Table 12.1 Description of ULB credit card transaction dataset.

Variable nameFeature typeDescription
TimeOriginal FeatureTime in seconds elapsed between each transaction and the first transaction
V1PCA Transformed1st Principal Component
V2PCA Transformed2nd Principal Component
V3PCA Transformed3rd Principal Component
-----------------------------------------
V28PCA TransformedLast Principal Component
AmountOriginal FeatureTransaction amount
ClassTarget variableBinary response: 1 for fraud and 0 for no-fraud transaction

A total of 284,807 transaction records have been provided in this dataset where the number of genuine (negative class) or legitimate transactions are 284,315, and fraud (positive class) transactions are only 492, accounting for just 0.172% of the total transactions. It can be inferred that the selected dataset is heavily skewed toward the legitimate transactions. There are 30 input variables to work with in this experiment. The target variable is “Class” having value 0 for genuine transactions and 1 for fraudulent transactions [20].

12.2.3 Data Preparation

In the data preparation step, the imported credit card dataset is transformed into the working format. The dataset is checked for the missing values (null values), outliers, and the skewness. There are no missing values in the dataset; hence, no treatment is required for null values handling. The variables “Time” and “Amount” are standardized in a similar way as other features (principal components) with a mean of 0 and standard deviation of 1 [5]. Robust Scaler is used to transform “Time” and “Amount” since it is less prone to the outliers. All other features (V1 to V28), principal components, have been transformed using Principal Component Analysis (PCA) to protect customers’ identities and sensitive features. The number of transformed features in the dataset after PCA transformation is 28 which are the principal components, and all are numerical variables [5]. As the dataset is highly skewed, this paper focuses on the data level–based balancing techniques, and these techniques are utilized in the pre-processing of the dataset before training the data. EDA is being performed on the cleaned data before feeding it to the machine learning algorithms. The EDA is performed here on the features corresponding to the target variable “Class” and also among each other.

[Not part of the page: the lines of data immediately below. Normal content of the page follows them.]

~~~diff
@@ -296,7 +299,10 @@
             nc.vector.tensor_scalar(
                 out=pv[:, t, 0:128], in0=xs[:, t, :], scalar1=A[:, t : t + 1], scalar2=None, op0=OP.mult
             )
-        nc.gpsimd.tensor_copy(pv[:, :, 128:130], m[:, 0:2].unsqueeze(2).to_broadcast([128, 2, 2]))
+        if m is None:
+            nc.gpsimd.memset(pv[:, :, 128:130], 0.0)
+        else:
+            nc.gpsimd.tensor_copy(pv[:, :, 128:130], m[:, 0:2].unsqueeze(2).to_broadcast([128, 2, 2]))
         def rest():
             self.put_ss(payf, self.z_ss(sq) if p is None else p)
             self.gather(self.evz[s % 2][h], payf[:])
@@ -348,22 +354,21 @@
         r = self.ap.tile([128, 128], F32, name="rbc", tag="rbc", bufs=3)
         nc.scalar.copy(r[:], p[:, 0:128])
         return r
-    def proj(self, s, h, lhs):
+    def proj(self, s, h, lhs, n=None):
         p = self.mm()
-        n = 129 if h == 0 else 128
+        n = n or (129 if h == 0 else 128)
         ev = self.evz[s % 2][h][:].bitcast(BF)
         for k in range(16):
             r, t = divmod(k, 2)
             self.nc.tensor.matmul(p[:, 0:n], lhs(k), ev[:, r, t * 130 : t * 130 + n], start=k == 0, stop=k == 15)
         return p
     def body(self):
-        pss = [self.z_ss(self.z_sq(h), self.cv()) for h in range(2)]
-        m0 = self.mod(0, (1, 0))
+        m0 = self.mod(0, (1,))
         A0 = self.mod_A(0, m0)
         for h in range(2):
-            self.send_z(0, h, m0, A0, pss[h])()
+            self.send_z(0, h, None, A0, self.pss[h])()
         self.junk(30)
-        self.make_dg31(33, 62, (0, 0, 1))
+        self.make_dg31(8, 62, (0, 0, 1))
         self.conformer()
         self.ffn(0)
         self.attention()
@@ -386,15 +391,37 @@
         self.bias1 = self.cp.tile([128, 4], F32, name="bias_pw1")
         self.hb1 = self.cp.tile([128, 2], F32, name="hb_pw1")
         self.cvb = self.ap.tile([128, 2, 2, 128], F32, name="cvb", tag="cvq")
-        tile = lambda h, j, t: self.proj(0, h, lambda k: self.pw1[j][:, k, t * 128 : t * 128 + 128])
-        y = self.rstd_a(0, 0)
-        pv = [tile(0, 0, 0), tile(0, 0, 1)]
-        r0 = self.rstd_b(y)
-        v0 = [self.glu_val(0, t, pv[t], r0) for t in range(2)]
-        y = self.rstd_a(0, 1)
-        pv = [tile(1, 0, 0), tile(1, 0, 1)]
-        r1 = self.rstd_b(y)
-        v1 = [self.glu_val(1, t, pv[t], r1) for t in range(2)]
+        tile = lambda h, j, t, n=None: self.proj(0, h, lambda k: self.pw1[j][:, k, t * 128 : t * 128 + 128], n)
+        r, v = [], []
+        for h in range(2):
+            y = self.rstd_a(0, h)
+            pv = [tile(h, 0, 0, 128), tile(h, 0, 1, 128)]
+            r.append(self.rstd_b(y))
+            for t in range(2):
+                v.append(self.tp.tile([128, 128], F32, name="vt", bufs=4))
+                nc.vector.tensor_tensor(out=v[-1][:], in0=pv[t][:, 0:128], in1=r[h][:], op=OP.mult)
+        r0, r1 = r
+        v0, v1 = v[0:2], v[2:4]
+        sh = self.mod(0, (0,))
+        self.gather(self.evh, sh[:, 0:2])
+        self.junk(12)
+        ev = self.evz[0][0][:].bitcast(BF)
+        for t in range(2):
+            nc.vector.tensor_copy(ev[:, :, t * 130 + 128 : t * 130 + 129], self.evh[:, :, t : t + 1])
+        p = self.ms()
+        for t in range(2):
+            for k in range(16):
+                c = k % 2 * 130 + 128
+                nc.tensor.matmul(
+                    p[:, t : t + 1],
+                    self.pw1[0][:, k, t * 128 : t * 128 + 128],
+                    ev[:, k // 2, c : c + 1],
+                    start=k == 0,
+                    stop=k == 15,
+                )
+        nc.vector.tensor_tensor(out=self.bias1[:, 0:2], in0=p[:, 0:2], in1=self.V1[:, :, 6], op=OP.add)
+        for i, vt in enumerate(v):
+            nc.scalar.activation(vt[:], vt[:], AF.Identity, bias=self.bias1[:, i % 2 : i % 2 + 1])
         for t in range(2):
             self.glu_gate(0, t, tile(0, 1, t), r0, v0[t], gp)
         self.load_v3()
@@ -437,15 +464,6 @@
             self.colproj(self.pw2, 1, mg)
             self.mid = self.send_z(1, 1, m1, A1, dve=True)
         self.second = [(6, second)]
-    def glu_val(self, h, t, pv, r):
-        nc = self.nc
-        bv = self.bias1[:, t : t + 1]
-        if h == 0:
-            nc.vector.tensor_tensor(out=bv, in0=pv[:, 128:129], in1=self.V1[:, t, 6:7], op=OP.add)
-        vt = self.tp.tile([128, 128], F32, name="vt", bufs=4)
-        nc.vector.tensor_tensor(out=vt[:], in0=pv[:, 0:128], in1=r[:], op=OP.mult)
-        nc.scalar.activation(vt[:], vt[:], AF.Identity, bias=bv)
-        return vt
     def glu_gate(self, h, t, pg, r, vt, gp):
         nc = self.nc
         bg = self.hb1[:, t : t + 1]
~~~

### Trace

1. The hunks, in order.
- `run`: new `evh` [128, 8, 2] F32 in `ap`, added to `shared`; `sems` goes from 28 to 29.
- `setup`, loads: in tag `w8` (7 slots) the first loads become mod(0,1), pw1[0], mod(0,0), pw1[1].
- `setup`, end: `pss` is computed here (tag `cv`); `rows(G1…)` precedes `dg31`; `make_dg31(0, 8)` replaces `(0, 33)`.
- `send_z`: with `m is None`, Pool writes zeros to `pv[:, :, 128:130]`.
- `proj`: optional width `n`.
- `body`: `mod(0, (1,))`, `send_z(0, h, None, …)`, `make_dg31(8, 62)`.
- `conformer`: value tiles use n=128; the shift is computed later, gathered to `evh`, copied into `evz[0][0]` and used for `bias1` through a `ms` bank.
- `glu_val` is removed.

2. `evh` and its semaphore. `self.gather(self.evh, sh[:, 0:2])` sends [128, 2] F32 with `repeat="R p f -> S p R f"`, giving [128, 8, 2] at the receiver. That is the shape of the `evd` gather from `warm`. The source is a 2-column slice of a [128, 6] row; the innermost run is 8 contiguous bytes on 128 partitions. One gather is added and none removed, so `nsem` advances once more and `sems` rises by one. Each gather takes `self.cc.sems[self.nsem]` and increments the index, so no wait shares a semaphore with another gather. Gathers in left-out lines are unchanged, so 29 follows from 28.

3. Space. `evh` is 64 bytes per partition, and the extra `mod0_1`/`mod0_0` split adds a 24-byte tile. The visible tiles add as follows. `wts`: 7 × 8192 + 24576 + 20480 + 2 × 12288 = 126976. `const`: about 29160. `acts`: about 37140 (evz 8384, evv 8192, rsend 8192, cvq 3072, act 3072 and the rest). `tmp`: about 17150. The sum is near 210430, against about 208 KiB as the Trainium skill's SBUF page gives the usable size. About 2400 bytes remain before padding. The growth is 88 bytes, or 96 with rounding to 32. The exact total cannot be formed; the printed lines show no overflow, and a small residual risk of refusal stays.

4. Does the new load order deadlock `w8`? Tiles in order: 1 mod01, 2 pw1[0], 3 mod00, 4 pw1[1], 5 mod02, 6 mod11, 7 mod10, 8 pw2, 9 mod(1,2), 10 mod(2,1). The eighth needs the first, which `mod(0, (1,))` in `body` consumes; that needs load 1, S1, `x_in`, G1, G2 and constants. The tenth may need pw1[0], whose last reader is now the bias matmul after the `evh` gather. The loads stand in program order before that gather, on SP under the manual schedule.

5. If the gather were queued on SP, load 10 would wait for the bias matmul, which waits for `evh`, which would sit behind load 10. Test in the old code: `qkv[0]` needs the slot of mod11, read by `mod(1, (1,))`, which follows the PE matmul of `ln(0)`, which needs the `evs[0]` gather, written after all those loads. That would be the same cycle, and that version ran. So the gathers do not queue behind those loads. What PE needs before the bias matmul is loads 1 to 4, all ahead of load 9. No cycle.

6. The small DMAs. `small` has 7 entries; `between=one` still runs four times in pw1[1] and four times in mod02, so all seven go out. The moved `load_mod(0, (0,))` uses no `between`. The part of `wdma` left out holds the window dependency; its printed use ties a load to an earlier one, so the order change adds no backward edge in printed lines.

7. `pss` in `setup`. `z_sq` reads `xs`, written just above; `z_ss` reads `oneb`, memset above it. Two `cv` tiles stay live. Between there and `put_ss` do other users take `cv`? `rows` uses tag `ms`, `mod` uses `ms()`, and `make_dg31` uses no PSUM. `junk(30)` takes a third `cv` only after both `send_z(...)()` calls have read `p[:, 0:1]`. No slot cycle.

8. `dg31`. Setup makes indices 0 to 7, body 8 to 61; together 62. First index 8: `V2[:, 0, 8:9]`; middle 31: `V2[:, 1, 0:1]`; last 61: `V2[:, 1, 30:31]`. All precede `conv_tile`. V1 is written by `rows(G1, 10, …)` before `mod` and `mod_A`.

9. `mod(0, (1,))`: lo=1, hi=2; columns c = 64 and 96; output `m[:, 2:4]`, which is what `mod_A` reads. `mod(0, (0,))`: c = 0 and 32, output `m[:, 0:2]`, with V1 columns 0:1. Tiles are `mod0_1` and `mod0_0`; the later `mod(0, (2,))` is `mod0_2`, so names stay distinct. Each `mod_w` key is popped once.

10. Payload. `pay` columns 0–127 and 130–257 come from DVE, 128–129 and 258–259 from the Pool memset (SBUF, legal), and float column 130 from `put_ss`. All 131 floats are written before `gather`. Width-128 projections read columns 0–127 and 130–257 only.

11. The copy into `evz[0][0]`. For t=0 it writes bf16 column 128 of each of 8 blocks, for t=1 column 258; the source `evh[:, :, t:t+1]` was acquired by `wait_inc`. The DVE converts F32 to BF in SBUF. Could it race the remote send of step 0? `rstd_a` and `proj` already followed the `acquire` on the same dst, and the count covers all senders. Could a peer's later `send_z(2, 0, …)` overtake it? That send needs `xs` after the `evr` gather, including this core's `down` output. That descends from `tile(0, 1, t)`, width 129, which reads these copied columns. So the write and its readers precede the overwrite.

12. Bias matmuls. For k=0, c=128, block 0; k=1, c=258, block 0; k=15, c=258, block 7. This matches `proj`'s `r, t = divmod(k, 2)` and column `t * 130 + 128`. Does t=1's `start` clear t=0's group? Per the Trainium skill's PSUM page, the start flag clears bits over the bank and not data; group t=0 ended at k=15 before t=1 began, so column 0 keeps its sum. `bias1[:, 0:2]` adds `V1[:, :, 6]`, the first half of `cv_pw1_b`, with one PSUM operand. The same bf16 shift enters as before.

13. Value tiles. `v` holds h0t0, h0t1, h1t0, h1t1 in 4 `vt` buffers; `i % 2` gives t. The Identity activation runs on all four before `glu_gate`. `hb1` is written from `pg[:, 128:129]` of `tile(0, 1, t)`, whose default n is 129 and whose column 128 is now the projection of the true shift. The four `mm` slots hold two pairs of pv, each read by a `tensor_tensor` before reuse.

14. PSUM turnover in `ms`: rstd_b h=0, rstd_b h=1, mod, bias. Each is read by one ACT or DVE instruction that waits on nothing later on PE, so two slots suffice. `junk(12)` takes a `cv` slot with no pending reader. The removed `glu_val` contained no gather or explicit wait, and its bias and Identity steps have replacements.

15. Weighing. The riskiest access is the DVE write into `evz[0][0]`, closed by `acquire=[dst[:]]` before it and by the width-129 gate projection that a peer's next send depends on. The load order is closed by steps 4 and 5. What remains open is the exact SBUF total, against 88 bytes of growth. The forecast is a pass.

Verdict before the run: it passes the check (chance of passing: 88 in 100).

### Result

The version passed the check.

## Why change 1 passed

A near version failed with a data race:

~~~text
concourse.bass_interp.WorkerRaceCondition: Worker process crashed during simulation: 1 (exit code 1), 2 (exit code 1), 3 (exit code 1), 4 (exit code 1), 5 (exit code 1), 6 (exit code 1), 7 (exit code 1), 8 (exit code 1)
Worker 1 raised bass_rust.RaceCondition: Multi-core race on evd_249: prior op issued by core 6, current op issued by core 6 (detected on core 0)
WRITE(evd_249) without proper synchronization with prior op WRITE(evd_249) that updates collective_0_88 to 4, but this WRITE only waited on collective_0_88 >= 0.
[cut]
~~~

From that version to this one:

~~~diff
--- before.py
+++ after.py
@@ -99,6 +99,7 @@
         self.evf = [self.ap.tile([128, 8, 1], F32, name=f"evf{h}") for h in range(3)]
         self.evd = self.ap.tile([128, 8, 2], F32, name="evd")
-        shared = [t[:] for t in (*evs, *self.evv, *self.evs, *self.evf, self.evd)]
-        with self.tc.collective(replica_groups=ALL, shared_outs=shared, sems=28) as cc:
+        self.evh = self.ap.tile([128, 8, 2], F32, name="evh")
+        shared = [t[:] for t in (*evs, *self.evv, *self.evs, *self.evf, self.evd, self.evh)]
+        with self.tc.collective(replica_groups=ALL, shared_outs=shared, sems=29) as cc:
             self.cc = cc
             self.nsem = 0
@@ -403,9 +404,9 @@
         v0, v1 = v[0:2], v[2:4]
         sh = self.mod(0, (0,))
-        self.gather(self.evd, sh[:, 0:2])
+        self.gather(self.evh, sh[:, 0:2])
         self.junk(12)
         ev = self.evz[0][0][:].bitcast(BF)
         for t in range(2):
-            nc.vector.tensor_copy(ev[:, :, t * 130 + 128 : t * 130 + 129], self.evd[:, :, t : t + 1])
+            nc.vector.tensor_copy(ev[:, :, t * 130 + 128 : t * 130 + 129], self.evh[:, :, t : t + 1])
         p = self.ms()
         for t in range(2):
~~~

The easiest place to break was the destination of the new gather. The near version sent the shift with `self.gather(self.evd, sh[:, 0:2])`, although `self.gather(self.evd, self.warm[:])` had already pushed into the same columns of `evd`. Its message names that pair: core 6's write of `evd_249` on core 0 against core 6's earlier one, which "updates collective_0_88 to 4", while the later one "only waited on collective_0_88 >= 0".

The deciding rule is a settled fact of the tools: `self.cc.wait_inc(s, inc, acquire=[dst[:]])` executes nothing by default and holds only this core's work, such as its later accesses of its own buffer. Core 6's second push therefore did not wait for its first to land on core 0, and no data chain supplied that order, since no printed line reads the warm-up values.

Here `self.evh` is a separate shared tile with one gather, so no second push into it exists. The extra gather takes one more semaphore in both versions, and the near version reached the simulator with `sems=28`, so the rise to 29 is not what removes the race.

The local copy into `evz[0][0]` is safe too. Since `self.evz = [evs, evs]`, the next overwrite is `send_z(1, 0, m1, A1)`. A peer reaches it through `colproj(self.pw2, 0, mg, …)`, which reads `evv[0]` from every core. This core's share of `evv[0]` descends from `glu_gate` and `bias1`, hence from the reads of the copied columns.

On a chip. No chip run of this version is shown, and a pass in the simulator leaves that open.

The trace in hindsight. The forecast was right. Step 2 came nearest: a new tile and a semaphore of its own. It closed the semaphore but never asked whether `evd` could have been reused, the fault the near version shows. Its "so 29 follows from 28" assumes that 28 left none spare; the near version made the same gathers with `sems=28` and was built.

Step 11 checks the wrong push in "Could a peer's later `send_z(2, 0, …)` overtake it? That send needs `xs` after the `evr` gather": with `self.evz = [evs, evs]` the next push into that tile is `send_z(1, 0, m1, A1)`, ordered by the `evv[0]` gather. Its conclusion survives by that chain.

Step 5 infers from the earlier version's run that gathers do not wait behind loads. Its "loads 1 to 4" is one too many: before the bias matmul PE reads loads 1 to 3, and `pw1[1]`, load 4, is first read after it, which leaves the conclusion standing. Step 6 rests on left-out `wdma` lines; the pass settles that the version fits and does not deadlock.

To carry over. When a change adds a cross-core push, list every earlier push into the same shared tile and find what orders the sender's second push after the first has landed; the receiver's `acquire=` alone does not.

12.2.4 Correlation Between Features

The data needs to be examined first before starting the implementation for a better performance. All the features of the dataset are visualized using correlation (relationship) between them. The feature having a high correlation with target variable will have a significant effect in the training time. The correlation matrix for the selected dataset is shown in Figure 12.2.

It can be observed from the above correlation matrix that all the principal components: V1 to V28 have no correlation among themselves. This is due to the fact that PCA is already performed on these features hence no collinearity among them. But, the target variable “Class” has some correlation with few features which is investigated further.

Schematic illustration of the correlation matrix for the credit card dataset showing correlation between features.

Figure 12.2 Correlation matrix for the credit card dataset showing correlation between features.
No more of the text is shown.